Landry also cultivates time. She lives it and devotes little effort to thinking about it. Since the mid-1990s, she has filled the time in her studio tinkering with her sculptures, dedicating herself almost exclusively to this inventive pursuit, working patiently and slowly. The rest of the time, she travels with her works or undertakes artist residencies all over the world. Before that, though, she studied and worked in natural science, including a stint in an agricultural research centre; she was even a mail carrier for a time. This likely explains why she has long been preoccupied by climate variability and warming. Her early kinetic works projected shadows and luminous reflections of found household objects; eventually, she added water bottles, plastic film and single-use utensils to the mix. The effect of her animated objects can be unsettling. In one sculpture, a single bulb affixed to a slider crank slowly advances inside a plastic laundry basket rimmed with recycled water bottles. The bulb projects a shadow of abstract, concentric patterns that expand, in a slow movement, to the entire space before contracting and returning to the centre. Even as we are utterly captivated by this harmonious, mandala-like projected form, the fact that these effects are produced by plastic objects gives us pause. This sensory contrast echoes the collective awakening that has been building since the turn of the current century: the climate emergency that every one of us now faces. The series, entitled The Blue Decline, addresses this political issue through an experience that evokes wonder, to which the artist has added a healthy dose of caustic humour.
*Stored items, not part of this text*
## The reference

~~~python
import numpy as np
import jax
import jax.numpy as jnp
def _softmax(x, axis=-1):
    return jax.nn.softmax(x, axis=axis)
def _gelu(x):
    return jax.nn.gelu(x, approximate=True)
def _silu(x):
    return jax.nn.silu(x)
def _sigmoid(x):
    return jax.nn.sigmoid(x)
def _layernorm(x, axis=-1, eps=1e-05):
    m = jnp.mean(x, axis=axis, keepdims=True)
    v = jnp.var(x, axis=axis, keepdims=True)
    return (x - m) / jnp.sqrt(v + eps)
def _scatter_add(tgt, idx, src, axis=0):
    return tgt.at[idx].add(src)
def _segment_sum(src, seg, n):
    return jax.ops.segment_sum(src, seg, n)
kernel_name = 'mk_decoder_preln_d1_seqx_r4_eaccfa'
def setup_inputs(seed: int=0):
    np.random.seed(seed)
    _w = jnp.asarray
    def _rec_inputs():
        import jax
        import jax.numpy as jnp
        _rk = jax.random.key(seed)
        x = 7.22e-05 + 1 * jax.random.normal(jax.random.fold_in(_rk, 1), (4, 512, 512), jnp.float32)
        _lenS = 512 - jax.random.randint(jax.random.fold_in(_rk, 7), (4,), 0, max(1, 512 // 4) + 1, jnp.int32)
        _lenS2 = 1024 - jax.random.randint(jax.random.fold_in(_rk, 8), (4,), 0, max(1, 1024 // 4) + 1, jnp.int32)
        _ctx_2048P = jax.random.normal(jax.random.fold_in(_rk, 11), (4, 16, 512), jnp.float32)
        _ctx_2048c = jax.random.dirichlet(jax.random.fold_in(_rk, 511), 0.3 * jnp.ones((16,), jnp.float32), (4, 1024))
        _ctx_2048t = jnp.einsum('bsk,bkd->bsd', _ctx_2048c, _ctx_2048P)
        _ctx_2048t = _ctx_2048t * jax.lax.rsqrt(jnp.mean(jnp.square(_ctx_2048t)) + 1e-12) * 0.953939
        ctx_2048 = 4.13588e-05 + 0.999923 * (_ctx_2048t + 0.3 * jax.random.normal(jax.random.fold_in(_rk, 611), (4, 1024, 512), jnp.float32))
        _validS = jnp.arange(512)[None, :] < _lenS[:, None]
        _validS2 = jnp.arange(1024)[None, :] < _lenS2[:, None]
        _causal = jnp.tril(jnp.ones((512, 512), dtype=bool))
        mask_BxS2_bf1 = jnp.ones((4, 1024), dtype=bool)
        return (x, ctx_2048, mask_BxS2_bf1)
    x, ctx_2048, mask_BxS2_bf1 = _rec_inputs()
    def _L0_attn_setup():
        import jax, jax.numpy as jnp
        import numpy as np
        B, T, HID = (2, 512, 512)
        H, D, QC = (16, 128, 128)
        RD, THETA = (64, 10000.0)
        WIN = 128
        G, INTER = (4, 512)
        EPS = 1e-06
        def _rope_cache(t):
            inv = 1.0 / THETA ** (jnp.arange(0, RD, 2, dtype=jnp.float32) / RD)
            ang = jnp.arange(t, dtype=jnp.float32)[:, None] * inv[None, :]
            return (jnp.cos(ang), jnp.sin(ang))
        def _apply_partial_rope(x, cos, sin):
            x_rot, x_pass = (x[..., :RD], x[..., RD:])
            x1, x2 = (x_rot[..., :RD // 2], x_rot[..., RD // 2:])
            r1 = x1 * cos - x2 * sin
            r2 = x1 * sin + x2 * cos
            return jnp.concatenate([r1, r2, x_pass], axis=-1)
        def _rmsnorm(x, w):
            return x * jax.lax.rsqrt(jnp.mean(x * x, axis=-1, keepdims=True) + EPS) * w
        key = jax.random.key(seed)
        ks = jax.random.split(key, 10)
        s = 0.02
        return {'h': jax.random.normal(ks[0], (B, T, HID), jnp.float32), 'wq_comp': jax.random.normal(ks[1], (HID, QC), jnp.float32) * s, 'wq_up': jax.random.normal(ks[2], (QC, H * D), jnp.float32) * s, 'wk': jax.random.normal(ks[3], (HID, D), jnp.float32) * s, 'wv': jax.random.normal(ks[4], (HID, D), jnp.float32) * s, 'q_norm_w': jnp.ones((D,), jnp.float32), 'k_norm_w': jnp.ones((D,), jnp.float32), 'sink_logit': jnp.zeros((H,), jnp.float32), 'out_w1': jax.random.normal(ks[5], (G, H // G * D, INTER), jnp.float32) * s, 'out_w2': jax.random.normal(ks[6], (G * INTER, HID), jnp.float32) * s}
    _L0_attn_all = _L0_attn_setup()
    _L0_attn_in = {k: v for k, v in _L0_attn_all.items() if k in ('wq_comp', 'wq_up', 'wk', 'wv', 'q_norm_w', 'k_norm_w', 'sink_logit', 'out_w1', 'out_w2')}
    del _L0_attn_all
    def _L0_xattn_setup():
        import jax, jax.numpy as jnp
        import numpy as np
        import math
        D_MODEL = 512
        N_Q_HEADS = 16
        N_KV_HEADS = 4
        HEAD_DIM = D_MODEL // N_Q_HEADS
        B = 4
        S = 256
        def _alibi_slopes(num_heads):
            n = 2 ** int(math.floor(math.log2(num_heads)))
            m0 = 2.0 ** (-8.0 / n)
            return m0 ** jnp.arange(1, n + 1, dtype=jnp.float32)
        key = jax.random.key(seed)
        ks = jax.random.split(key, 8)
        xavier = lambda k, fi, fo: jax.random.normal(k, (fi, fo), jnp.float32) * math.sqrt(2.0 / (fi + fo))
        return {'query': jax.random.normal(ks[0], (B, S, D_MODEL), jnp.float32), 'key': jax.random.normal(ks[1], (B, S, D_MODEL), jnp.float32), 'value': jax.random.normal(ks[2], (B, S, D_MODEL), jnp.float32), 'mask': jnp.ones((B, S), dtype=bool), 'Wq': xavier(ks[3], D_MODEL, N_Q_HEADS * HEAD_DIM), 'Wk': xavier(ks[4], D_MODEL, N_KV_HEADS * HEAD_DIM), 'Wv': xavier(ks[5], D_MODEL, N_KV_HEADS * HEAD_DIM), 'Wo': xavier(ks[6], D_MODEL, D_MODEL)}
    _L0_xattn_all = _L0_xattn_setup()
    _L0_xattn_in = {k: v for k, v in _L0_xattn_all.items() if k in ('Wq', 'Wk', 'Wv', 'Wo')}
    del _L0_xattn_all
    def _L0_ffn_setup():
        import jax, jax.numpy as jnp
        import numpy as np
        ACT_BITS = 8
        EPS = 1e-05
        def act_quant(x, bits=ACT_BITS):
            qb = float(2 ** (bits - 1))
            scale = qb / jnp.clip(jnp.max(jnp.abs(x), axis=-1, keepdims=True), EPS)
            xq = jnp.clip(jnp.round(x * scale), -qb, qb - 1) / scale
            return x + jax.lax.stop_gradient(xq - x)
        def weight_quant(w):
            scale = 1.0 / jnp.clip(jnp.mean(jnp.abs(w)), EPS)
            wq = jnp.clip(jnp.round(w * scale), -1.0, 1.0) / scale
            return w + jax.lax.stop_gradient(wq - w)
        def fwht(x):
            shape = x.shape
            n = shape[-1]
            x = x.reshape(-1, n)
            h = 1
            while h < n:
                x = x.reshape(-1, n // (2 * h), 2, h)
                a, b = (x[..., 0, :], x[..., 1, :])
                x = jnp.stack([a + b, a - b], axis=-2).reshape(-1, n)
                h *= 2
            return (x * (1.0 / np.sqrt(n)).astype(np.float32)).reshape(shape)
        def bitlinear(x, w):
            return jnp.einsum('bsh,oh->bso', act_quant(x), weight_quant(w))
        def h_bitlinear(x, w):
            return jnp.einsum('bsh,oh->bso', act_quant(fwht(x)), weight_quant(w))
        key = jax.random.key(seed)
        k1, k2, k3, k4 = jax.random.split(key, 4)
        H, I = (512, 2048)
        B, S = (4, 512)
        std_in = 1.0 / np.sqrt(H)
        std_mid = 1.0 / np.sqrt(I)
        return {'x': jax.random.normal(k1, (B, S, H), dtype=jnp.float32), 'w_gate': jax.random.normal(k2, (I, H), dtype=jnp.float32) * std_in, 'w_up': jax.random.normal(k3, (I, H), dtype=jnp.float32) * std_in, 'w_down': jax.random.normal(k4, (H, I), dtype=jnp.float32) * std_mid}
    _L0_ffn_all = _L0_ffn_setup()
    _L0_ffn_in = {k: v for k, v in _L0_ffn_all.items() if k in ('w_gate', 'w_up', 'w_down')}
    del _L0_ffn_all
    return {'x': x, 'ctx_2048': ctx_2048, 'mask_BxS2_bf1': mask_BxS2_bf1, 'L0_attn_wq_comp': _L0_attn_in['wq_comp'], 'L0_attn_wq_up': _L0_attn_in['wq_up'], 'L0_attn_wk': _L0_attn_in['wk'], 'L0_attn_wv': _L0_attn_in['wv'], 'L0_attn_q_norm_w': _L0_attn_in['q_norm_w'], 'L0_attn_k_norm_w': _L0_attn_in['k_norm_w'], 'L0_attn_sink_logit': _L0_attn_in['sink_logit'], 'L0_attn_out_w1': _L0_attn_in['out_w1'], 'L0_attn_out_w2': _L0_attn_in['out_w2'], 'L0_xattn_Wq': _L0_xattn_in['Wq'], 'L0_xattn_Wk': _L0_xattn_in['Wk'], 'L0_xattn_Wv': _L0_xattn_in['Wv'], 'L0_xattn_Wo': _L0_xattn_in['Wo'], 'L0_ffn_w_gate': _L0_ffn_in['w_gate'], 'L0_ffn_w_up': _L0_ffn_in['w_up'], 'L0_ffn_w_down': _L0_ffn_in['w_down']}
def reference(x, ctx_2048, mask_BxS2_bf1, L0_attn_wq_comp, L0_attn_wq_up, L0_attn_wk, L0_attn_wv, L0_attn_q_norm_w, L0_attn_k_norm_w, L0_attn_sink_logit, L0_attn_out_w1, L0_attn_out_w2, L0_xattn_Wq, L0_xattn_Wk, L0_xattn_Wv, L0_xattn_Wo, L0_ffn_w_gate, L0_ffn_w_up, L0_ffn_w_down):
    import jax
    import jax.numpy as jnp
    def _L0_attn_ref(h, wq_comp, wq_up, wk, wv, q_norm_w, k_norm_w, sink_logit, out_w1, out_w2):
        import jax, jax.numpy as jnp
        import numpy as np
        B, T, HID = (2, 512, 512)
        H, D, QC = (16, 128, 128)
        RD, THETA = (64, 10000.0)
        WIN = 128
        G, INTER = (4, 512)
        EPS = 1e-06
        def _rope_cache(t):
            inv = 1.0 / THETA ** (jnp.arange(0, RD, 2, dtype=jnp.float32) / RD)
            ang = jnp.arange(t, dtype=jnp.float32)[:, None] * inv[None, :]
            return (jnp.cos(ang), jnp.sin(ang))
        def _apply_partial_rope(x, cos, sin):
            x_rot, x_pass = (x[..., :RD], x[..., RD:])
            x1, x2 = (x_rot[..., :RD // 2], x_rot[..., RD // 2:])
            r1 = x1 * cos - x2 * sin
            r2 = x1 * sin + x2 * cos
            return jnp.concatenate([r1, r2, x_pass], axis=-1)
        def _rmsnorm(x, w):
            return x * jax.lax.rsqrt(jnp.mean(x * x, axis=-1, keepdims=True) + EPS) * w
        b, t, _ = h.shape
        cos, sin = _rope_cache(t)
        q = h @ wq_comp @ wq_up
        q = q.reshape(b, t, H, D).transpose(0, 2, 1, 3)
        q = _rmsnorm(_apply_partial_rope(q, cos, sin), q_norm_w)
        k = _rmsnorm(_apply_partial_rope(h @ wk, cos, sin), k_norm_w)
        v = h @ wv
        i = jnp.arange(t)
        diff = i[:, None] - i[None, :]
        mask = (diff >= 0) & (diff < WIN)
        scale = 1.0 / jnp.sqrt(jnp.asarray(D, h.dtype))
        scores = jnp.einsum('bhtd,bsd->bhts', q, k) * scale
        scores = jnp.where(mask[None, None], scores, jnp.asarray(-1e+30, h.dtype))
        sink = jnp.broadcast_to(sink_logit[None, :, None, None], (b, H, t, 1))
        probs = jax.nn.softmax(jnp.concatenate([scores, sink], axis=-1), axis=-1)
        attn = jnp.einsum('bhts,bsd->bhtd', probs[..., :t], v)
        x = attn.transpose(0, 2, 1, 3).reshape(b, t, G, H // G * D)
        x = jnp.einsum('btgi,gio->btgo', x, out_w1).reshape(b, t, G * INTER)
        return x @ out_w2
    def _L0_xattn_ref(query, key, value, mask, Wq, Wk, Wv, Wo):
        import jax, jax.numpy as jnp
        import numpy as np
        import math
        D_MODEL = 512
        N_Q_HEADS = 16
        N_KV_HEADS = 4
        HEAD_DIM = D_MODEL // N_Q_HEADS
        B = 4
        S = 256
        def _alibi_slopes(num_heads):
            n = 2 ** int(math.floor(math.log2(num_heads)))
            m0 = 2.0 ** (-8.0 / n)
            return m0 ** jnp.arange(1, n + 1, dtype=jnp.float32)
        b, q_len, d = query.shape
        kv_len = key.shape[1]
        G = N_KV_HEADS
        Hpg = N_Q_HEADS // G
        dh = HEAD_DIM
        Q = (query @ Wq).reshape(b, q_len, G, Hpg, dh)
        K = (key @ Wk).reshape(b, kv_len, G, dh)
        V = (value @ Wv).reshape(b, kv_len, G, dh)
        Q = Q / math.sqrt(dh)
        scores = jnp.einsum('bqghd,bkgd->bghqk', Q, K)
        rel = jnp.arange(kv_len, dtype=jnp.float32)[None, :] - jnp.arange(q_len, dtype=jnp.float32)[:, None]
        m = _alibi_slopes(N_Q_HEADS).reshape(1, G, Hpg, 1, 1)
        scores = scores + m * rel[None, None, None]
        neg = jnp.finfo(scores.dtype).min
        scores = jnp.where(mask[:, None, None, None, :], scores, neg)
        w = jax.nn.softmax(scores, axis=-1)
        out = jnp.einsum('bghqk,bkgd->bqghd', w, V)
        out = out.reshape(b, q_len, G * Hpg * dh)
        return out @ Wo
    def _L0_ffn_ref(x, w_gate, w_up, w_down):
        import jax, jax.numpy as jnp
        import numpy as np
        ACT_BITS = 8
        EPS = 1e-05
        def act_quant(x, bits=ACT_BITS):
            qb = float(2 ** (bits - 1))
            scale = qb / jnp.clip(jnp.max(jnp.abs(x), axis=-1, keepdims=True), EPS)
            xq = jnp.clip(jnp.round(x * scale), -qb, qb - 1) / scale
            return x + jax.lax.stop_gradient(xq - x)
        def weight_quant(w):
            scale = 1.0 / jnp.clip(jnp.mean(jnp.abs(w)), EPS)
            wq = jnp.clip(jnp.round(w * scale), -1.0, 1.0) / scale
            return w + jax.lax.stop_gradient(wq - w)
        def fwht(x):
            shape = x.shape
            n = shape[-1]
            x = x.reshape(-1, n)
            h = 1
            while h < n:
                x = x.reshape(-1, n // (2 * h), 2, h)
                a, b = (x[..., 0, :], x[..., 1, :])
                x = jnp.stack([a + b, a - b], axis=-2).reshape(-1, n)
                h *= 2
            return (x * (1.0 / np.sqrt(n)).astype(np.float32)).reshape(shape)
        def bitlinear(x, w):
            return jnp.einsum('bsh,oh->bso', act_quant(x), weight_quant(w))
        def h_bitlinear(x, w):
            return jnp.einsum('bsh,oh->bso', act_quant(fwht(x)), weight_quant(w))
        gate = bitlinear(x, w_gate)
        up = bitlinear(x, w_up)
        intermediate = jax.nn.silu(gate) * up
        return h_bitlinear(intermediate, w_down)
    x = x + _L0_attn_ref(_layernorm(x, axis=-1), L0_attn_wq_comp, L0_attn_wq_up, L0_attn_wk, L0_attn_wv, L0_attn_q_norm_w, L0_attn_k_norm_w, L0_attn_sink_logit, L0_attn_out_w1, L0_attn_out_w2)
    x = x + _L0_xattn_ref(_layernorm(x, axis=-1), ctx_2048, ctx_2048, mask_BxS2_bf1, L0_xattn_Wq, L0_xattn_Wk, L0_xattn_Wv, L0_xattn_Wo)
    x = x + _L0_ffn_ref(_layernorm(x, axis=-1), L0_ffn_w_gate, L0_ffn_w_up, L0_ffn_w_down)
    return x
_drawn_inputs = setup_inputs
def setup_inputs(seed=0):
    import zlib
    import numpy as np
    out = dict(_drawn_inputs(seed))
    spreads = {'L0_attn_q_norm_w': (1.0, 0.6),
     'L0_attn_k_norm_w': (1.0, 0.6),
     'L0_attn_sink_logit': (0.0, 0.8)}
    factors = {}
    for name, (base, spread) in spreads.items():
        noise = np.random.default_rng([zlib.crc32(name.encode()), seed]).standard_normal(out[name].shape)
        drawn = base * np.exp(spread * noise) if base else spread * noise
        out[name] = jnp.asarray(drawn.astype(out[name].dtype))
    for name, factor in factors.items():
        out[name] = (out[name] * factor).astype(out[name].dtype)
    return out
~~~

“All times are not alike nor do they always run the same way,” to quote Don Quixote. Time, at the scale of the environment, is not measured in years; it must be counted in thousands of years. The pace of our lives, which is bound up with innovations and economic growth, has resulted in unprecedented social acceleration. One cannot accelerate a society, however, without dire consequences for the preservation of lifeworlds. The video performance A Radio Silence, which Landry created in 2008, provides an allegorical figuration of this paradoxical time horizon–as Hartmut Rosa calls it–observable in the resulting stop-motion animation. The artist photographed herself over three different twenty-four-hour periods, once a minute, assuming the same pose each time, standing in front of the windows of the Québec Studio in New York, where she was completing a residency. Using video editing software, she condensed each twenty-four-hour span into a little less than eight minutes’ running time. The setting remains fixed, but the artist’s immobile body appears jerkily animated, as varying light levels reveal the passage of day and night. This startling acceleration of time inevitably brings to mind the alienating tempo that we are subjected to every day. Compounding this are the technological innovations designed to permit us to go even faster. That imperative of speed, Rosa explains, is “like being on a down escalator and trying to walk up it: if we don’t accelerate, if we don’t make the effort to hasten our step, we will fall behind.”2 This is no doubt why we seem to be running out of time as never before.

Time moves forward, rarely backward. But producing a retrospective exhibition means revisiting the past, (re)discovering works, reinstalling them, contextualizing them, renewing their meanings–all of which again and again refers to time. And to turning back time. This exhibition thus takes a look back at artist Diane Landry’s career, presenting emblematic kinetic installations, performance videos and Celestial Mechanics, her most recent production, designed especially for children. If time is often conceptualized as a line advancing inexorably, Landry’s art expresses other temporal horizons that are not measured, but are lived and felt.

Atelier de médiation dans l’exposition Diane Landry. Mécanique céleste, VOX, 2023
  1. This essay was informed among other things by a conversation with the artist via videoconference on February 21, 2023.

  2. Durand Folco, Jonathan, and Jean-Claude Ravet, “Entre aliénation et résonance : Entrevue avec Hartmut Rosa,” Relations, No. 808 (May–June 2020): 36. [Freely translated.]